- Died: 420
- Spouse: Emperor Mingyuan of Northern Wei (m. 415)

Posthumous name
- Empress Zhaoai 昭哀皇后 "the accomplished and lamentable empress"
- Father: Emperor Wenhuan of Qin

= Consort Yao =

Consort Yao (姚夫人, personal name unknown) (died 420), who was initially Princess Xiping (西平公主) of the Qiang-led Later Qin dynasty, posthumously honored as Empress Zhaoai (昭哀皇后, literally "the accomplished and lamentable empress"), was the wife of Emperor Mingyuan of the Xianbei-led Northern Wei dynasty (Tuoba Si).

==Biography==
Princess Xiping was the daughter of Yao Xing (Emperor Wenhuan of Later Qin). It is not known when exactly her marriage to the emperor of Northern Wei was negotiated, but they married in 415. When she arrived at the Northern Wei capital of Pingcheng (平城, in modern Datong, Shanxi), Emperor Mingyuan welcomed her with a great ceremony due an empress. However, Northern Wei customs dictated that only a candidate who was able to complete a golden statue with her own hands could become an empress, and Princess Xiping was unable to do so. She was therefore only made an imperial consort, not an empress, although within the palace she was treated as Emperor Mingyuan's wife and an empress. Later, Emperor Mingyuan offered to make her an empress, but she declined.

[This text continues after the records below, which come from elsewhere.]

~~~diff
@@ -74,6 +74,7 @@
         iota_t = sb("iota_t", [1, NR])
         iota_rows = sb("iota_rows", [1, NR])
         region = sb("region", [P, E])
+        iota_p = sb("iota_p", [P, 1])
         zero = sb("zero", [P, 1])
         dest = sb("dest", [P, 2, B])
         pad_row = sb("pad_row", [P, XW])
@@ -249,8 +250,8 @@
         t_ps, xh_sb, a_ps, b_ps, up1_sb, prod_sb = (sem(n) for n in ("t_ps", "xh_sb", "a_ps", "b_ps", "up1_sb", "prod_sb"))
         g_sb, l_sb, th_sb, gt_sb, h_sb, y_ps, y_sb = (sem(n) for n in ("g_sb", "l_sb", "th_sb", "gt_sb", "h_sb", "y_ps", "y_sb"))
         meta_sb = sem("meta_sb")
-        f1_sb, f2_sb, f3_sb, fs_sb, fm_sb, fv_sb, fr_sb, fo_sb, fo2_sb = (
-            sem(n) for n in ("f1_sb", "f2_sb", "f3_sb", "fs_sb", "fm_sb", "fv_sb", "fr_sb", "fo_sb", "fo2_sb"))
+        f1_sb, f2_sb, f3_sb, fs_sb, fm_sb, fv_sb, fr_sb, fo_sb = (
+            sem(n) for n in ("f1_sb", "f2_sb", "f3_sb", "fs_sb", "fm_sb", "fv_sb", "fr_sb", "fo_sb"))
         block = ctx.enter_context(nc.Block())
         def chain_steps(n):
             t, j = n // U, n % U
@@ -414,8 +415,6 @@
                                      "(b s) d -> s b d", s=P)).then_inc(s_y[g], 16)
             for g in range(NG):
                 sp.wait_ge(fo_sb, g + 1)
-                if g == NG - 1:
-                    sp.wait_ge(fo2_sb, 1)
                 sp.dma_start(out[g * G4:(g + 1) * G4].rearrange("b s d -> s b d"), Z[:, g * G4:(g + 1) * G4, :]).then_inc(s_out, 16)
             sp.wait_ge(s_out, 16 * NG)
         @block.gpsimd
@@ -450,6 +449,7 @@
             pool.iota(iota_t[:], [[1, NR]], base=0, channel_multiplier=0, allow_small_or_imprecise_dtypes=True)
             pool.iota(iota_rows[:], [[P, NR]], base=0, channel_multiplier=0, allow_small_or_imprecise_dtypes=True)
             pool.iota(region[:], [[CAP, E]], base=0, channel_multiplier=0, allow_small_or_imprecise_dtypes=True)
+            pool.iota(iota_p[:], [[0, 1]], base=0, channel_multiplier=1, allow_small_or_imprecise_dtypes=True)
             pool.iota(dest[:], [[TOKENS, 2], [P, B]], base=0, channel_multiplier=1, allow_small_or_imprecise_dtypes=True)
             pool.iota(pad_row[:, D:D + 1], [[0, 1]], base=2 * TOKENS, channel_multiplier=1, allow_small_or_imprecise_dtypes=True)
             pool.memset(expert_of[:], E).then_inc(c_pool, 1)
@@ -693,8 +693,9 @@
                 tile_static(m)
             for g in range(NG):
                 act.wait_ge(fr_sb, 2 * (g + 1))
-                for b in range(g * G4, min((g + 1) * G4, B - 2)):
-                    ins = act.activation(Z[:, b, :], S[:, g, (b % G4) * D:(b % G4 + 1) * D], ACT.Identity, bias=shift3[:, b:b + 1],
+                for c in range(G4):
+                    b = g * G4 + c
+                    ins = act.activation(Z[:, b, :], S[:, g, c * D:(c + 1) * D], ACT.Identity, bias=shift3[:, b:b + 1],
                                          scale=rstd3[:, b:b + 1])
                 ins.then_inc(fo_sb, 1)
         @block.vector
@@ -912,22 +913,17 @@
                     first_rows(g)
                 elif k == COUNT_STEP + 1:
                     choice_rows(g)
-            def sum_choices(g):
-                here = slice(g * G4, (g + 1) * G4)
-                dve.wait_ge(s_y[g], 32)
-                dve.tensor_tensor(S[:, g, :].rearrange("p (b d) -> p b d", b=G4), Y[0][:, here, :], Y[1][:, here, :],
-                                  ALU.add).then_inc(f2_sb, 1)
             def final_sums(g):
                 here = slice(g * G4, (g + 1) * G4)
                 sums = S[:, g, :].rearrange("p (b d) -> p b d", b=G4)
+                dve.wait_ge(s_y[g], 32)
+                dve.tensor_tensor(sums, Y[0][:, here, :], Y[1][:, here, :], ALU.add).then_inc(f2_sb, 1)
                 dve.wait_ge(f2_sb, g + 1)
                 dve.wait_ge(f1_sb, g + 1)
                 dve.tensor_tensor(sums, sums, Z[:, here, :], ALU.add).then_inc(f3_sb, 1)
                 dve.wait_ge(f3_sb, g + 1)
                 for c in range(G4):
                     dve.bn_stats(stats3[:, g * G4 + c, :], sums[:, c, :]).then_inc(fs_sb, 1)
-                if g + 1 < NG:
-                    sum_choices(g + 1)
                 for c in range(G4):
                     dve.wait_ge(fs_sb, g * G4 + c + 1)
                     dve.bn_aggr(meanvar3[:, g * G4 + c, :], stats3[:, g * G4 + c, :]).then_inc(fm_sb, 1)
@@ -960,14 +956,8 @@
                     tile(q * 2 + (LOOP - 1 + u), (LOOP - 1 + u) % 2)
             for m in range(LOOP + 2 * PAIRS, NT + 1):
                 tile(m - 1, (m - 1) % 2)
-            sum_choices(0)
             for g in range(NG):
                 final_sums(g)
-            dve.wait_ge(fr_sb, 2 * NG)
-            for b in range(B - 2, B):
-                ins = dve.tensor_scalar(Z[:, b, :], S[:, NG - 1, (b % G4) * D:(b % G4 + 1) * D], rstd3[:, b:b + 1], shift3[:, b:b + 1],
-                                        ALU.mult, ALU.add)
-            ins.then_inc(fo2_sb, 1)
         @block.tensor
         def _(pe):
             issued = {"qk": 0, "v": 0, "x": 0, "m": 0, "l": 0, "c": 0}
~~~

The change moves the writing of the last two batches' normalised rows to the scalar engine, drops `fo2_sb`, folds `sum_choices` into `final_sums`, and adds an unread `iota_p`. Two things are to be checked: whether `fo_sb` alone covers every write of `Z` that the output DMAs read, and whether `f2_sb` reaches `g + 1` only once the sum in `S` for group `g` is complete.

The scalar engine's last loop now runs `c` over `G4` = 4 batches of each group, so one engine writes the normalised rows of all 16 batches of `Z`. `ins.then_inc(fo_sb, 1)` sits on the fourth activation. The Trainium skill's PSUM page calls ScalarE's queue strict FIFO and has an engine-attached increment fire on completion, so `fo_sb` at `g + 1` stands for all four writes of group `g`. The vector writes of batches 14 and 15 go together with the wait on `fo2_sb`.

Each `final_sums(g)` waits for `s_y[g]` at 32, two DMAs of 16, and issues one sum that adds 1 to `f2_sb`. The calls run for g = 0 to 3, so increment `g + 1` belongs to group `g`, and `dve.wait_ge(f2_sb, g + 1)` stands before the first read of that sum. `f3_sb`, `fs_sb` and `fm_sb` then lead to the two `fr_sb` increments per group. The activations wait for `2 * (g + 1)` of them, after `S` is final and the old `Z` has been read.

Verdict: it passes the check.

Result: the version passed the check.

In 416, as Later Qin came under attack by the Jin general, Liu Yu, Emperor Mingyuan considered dispatching troops to attack Liu Yu's flank, in order to save Later Qin (then ruled by Consort Yao's brother, Yao Hong), an idea that many of his officials supported based on the marital relationships and their nagging suspicions that Liu Yu intended to attack Northern Wei as well. But after advice from the official, Cui Hao, whose opinions Emperor Mingyuan respected, he called off the campaign, and except for minor skirmishes near the Yellow River, Liu Yu's campaign against Later Qin went unimpeded by Northern Wei forces, and Later Qin fell in 417. Emperor Mingyuan did then issue a decree that anyone who was able to rescue members of the Later Qin's imperial household and deliver them to Pingcheng would be greatly rewarded, and a number of Later Qin officials also surrendered their domains to Northern Wei.

In 420, Consort Yao died. Regretting that he had never made her empress, Emperor Mingyuan buried her with honors due an empress, including a burial with an empress' seal, and posthumously honored her as Empress Zhaoai.